Javi López

Personal information
- Full name: Francisco Javier López Díaz
- Date of birth: 20 April 1988 (age 38)
- Place of birth: Málaga, Spain
- Height: 1.78 m (5 ft 10 in)
- Position: Winger

Youth career
- 2006–2007: Málaga

Senior career*
- Years: Team / Apps / (Gls)
- 2007–2009: Málaga B / 84 / (20)
- 2009–2012: Málaga / 11 / (2)
- 2010–2011: → Ponferradina (loan) / 16 / (2)
- 2011–2012: → Jaén (loan) / 24 / (2)
- 2012−2013: Getafe B / 27 / (5)
- 2013−2015: Guadalajara / 67 / (14)
- 2015−2016: Murcia / 25 / (0)
- 2016−2017: Lorca / 9 / (0)
- 2017−2018: Lleida Esportiu / 44 / (6)
- 2018−2020: Pontevedra / 15 / (3)
- 2020−2024: Juventud Torremolinos / 105 / (15)
- Total:  / 427 / (69)

= Javi López (footballer, born 1988) =

Spanish footballer

Francisco Javier 'Javi' López Díaz (born 20 April 1988) is a Spanish former professional footballer who played as a right winger.

==Club career==
López was born in Málaga, Andalusia. As a product of hometown Málaga CF's youth ranks, he made his first-team – and La Liga – debut on 7 November 2009, scoring in a 2–2 away draw against CD Tenerife; another player promoted from the reserves, Daniel Toribio, also made his first appearance in that game.
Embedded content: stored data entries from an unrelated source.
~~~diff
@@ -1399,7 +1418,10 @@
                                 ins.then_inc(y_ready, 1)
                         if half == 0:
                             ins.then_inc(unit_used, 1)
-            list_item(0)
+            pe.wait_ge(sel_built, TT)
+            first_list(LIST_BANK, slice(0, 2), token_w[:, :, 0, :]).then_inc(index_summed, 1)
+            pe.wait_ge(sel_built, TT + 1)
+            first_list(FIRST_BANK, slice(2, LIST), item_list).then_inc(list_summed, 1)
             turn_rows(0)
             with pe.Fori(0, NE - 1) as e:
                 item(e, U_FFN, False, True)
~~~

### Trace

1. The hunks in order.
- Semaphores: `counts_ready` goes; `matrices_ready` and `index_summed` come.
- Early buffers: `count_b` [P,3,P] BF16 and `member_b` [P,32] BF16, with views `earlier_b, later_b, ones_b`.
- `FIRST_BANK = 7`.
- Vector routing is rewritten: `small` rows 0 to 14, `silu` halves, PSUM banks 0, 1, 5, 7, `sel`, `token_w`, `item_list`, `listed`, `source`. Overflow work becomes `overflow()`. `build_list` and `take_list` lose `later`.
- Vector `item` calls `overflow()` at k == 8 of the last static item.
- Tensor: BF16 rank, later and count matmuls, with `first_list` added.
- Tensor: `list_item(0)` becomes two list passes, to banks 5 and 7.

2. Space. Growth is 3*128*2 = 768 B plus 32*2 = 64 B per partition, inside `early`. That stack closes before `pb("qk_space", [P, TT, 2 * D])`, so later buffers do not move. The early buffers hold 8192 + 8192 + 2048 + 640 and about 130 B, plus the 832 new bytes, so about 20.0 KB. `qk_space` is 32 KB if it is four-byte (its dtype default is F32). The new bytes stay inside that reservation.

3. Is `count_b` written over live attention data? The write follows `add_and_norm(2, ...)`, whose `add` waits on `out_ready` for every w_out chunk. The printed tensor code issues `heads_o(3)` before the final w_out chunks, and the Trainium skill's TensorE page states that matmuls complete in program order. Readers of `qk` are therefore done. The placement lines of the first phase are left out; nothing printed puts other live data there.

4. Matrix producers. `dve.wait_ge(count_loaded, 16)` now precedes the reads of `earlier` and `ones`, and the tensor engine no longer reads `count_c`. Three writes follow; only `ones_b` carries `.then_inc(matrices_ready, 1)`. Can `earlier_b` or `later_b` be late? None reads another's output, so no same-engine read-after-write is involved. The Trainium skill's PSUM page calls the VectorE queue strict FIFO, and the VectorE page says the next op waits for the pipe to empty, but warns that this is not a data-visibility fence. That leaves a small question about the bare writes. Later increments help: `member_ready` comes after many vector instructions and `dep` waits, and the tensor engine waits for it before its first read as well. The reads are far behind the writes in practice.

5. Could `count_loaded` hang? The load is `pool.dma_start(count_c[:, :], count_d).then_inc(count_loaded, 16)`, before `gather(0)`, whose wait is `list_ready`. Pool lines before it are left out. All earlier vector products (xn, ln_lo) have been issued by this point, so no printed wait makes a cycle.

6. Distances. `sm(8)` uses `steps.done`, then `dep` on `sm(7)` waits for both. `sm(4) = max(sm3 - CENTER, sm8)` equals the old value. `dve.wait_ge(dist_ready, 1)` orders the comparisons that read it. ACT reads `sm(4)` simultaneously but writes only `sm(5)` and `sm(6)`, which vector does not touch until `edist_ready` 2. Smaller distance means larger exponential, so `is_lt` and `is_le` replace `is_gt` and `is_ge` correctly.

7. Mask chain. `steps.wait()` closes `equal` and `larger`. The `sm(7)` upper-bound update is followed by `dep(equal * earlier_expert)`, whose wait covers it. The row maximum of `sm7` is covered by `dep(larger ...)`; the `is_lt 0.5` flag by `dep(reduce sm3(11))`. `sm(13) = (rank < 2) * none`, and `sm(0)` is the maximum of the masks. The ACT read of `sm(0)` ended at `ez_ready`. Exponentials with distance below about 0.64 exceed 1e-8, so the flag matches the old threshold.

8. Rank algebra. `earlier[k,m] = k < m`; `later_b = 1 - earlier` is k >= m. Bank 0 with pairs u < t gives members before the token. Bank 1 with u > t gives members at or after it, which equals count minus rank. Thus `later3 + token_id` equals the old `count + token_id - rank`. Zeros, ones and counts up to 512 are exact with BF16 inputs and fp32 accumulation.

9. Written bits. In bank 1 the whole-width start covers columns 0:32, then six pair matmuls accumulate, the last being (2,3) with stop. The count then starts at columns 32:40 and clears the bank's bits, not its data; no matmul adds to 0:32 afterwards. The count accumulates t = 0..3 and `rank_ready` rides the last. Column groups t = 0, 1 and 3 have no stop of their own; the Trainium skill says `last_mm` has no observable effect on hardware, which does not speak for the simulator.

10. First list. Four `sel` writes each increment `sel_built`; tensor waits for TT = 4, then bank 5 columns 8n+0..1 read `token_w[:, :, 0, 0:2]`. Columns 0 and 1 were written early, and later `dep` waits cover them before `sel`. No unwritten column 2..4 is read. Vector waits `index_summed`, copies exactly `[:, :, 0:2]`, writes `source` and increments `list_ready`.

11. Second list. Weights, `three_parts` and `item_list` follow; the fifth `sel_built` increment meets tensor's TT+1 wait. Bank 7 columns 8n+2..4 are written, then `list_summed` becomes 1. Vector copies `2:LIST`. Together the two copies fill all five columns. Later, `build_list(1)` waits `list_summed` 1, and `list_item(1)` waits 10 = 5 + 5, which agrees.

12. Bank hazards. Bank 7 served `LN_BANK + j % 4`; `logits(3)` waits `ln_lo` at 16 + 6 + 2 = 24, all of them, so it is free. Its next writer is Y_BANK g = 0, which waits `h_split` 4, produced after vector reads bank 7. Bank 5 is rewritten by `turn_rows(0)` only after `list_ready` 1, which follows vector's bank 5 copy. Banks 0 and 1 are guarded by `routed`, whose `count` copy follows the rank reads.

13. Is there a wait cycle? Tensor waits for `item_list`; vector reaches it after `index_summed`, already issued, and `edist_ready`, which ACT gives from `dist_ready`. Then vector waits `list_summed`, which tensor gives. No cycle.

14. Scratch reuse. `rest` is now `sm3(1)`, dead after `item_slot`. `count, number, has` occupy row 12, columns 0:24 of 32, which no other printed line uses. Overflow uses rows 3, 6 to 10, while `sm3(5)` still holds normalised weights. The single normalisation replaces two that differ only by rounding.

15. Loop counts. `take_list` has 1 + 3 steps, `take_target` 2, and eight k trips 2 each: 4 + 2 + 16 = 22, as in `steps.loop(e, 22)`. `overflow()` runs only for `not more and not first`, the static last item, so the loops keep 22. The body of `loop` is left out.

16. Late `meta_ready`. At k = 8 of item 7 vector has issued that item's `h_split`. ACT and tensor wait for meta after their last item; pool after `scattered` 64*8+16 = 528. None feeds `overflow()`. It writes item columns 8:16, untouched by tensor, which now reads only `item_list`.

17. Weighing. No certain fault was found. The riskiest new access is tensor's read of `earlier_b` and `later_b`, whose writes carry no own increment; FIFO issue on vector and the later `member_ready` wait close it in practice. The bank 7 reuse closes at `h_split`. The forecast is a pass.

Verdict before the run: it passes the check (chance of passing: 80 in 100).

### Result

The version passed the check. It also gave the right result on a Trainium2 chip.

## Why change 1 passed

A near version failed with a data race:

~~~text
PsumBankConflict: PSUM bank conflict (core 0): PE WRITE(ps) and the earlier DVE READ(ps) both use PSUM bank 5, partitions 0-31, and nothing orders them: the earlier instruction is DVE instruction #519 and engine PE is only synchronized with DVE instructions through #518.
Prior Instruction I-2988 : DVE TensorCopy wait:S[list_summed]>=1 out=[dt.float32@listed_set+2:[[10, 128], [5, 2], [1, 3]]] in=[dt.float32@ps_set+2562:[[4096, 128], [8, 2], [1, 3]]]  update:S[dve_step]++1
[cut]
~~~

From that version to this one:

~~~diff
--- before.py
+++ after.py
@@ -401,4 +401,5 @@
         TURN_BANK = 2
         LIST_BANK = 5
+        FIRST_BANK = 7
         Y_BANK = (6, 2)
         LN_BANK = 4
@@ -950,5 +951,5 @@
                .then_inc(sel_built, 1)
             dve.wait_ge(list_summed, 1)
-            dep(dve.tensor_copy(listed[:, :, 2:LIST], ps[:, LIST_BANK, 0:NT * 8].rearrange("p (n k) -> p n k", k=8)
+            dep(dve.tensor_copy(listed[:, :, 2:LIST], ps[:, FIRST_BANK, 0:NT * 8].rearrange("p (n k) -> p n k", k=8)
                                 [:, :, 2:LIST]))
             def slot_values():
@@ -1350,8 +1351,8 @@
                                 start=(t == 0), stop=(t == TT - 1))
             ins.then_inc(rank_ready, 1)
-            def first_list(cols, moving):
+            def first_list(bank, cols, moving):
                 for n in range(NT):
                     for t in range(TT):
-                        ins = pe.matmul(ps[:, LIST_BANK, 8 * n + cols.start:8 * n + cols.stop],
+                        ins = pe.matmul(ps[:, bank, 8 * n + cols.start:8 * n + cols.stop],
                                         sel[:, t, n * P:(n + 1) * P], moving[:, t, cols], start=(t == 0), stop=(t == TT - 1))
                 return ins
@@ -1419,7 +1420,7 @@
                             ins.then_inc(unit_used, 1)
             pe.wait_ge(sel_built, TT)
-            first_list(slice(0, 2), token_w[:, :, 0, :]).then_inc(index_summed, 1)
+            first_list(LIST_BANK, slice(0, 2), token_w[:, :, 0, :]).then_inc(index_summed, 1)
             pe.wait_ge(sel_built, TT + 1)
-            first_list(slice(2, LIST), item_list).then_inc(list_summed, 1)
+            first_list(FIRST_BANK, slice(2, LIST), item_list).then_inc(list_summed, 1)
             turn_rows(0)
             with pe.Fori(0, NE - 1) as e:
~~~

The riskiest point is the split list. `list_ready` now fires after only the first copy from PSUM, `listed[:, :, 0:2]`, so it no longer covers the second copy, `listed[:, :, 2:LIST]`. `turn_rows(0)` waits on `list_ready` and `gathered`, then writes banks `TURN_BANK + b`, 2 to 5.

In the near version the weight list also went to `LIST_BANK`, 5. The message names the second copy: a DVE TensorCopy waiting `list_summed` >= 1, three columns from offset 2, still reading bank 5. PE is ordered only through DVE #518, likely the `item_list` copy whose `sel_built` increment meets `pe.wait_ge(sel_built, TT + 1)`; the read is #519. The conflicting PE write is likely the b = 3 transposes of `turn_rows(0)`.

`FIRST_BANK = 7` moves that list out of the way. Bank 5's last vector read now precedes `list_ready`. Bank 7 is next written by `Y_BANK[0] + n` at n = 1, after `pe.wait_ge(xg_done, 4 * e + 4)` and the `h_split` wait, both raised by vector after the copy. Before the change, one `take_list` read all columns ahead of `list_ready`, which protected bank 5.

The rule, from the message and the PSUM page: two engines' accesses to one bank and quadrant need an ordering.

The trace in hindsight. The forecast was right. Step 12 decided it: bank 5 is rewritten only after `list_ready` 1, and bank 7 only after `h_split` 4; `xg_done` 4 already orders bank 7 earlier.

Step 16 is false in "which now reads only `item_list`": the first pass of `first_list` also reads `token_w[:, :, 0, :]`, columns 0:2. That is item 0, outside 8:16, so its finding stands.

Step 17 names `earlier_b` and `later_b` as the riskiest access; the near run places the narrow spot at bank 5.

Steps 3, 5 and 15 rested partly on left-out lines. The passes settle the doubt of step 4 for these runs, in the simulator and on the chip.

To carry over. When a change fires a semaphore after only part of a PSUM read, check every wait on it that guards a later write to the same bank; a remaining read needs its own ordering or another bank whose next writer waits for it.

Firmly established in the side's starting XI, López netted his second goal on 31 January 2010 in a 2–0 victory at Atlético Madrid. For the 2010–11 season, however, he was loaned to SD Ponferradina, recently returned to the Segunda División, alongside teammate Toribio. He scored his first goal on 11 September, but this happened in a 1–5 home loss to Villarreal CF B.

López was again loaned the following summer, this time to Real Jaén of Segunda División B. He made his official debut on 18 September 2011 in the 2−0 home defeat of CD Puertollano, and scored his first goal on 12 February of the following year in a 1−1 draw against the same opponents.

On 6 June 2012, López was told that his contract would not be renewed by Málaga, and he would be free to start looking for a new club. The following month, he signed with Getafe CF's reserves in division three; he continued competing in that tier the following years, representing a host of teams.